Physics-informed Polynomial Chaos Expansion with Enhanced Constrained Optimization Solver and D-optimal Sampling

TL;DR

This paper introduces enhancements to physics-informed polynomial chaos expansions (PC$^2$) by developing a more efficient constrained optimization solver and an optimal sampling strategy, improving accuracy and computational efficiency in high-dimensional uncertainty quantification.

Contribution

The study proposes a new solver (SULM) and a D-optimal sampling method to significantly improve PC$^2$ performance in complex, high-dimensional problems.

Findings

SULM reduces computational cost for high-dimensional problems.

D-optimal sampling improves model stability and accuracy.

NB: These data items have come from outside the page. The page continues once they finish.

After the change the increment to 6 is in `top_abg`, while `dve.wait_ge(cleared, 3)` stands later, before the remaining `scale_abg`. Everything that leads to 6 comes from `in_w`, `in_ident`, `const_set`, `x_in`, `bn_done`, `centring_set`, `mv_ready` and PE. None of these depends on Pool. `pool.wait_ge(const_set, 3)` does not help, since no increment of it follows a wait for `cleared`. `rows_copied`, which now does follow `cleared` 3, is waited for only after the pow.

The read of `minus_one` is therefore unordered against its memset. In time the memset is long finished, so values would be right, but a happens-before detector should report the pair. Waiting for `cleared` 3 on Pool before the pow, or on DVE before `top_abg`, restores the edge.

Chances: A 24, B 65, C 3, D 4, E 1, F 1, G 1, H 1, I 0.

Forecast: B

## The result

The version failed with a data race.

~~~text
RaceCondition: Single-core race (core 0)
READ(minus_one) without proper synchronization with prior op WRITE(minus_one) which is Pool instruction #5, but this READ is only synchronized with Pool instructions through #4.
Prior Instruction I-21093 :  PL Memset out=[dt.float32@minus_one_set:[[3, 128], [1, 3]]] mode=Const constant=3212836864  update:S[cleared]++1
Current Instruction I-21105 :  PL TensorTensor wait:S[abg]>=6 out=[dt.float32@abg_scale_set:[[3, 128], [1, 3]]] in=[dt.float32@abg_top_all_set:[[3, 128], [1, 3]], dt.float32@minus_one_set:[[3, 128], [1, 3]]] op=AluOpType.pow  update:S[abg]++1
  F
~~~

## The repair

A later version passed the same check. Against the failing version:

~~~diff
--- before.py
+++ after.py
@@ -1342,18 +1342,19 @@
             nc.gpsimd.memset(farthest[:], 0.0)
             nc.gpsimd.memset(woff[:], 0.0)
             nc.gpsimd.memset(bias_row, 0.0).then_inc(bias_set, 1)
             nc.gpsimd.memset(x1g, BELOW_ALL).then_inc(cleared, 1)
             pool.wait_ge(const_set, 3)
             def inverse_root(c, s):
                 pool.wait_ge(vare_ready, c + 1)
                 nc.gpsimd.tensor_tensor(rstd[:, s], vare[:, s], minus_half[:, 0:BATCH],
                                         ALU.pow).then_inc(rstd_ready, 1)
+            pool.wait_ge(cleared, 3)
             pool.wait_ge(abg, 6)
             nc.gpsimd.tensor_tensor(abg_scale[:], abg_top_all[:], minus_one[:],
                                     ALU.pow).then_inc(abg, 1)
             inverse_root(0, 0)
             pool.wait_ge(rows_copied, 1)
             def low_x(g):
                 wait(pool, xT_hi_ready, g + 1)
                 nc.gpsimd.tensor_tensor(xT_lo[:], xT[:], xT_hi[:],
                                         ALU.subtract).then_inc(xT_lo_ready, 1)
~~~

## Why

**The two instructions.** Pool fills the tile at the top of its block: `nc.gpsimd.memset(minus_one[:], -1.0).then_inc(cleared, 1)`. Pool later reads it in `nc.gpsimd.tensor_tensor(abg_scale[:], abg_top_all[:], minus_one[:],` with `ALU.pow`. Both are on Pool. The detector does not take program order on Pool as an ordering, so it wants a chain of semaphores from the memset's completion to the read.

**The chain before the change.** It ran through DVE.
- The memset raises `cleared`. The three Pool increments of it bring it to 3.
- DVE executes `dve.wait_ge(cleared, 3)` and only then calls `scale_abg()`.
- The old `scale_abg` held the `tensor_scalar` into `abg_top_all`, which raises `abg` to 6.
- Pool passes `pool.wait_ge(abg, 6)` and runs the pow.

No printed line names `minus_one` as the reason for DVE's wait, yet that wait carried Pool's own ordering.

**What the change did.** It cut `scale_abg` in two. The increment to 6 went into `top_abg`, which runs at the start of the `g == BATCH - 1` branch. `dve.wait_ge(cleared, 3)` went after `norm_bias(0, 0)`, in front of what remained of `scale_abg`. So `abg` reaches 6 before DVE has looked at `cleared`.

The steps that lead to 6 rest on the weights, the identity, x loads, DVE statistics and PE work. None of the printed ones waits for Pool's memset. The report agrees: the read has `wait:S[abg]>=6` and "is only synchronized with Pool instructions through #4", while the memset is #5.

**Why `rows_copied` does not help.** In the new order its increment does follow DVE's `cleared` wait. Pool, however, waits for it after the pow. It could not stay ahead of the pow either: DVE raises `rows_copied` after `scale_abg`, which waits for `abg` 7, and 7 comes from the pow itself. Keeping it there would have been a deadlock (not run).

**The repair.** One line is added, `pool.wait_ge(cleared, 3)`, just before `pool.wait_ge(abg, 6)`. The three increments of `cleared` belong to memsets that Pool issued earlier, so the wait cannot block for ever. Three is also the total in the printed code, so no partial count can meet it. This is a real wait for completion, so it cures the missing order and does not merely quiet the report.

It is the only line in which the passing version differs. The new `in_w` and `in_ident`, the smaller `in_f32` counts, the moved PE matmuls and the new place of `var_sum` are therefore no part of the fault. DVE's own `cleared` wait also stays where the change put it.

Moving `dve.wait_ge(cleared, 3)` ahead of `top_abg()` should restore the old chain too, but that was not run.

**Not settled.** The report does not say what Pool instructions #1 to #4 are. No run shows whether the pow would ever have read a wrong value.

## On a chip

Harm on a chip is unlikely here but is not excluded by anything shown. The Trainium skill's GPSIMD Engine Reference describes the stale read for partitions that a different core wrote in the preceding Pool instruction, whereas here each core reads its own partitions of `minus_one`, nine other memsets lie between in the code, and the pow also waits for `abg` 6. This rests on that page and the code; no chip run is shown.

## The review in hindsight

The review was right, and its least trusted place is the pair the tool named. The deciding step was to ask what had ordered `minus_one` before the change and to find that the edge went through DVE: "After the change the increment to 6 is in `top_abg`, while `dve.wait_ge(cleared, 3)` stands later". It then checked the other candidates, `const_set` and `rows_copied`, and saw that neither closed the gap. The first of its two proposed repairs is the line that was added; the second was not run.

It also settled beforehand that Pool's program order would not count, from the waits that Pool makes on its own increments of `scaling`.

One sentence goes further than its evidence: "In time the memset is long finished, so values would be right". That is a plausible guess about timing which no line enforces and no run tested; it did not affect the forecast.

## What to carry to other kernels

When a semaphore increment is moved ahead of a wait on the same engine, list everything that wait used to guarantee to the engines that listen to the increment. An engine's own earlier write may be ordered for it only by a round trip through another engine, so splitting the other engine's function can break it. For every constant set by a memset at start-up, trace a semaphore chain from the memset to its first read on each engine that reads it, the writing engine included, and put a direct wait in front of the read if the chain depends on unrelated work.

Enhanced PC$^2$ outperforms standard methods in numerical tests.

Abstract

Physics-informed polynomial chaos expansions (PC$^2$) provide an efficient physically constrained surrogate modeling framework by embedding governing equations and other physical constraints into the standard data-driven polynomial chaos expansions (PCE) and solving via the Karush-Kuhn-Tucker (KKT) conditions. This approach improves the physical interpretability of surrogate models while achieving high computational efficiency and accuracy. However, the performance and efficiency of PC$^2$ can still be degraded with high-dimensional parameter spaces, limited data availability, or unrepresentative training data. To address this problem, this study explores two complementary enhancements to the PC$^2$ framework. First, a numerically efficient constrained optimization solver, straightforward updating of Lagrange multipliers (SULM), is adopted as an alternative to the conventional KKT solver. The SULM method significantly reduces computational cost when solving physically constrained problems with high-dimensionality and derivative boundary conditions that require a large number of virtual points. Second, a D-optimal sampling strategy is utilized to select informative virtual points to improve the stability and achieve the balance of accuracy and efficiency of the PC$^2$. The proposed methods are integrated into the PC$^2$ framework and evaluated through numerical examples of representative physical systems governed by ordinary or partial differential equations. The results demonstrate that the enhanced PC$^2$ has better comprehensive capability than standard PC$^2$, and is well-suited for high-dimensional uncertainty quantification tasks.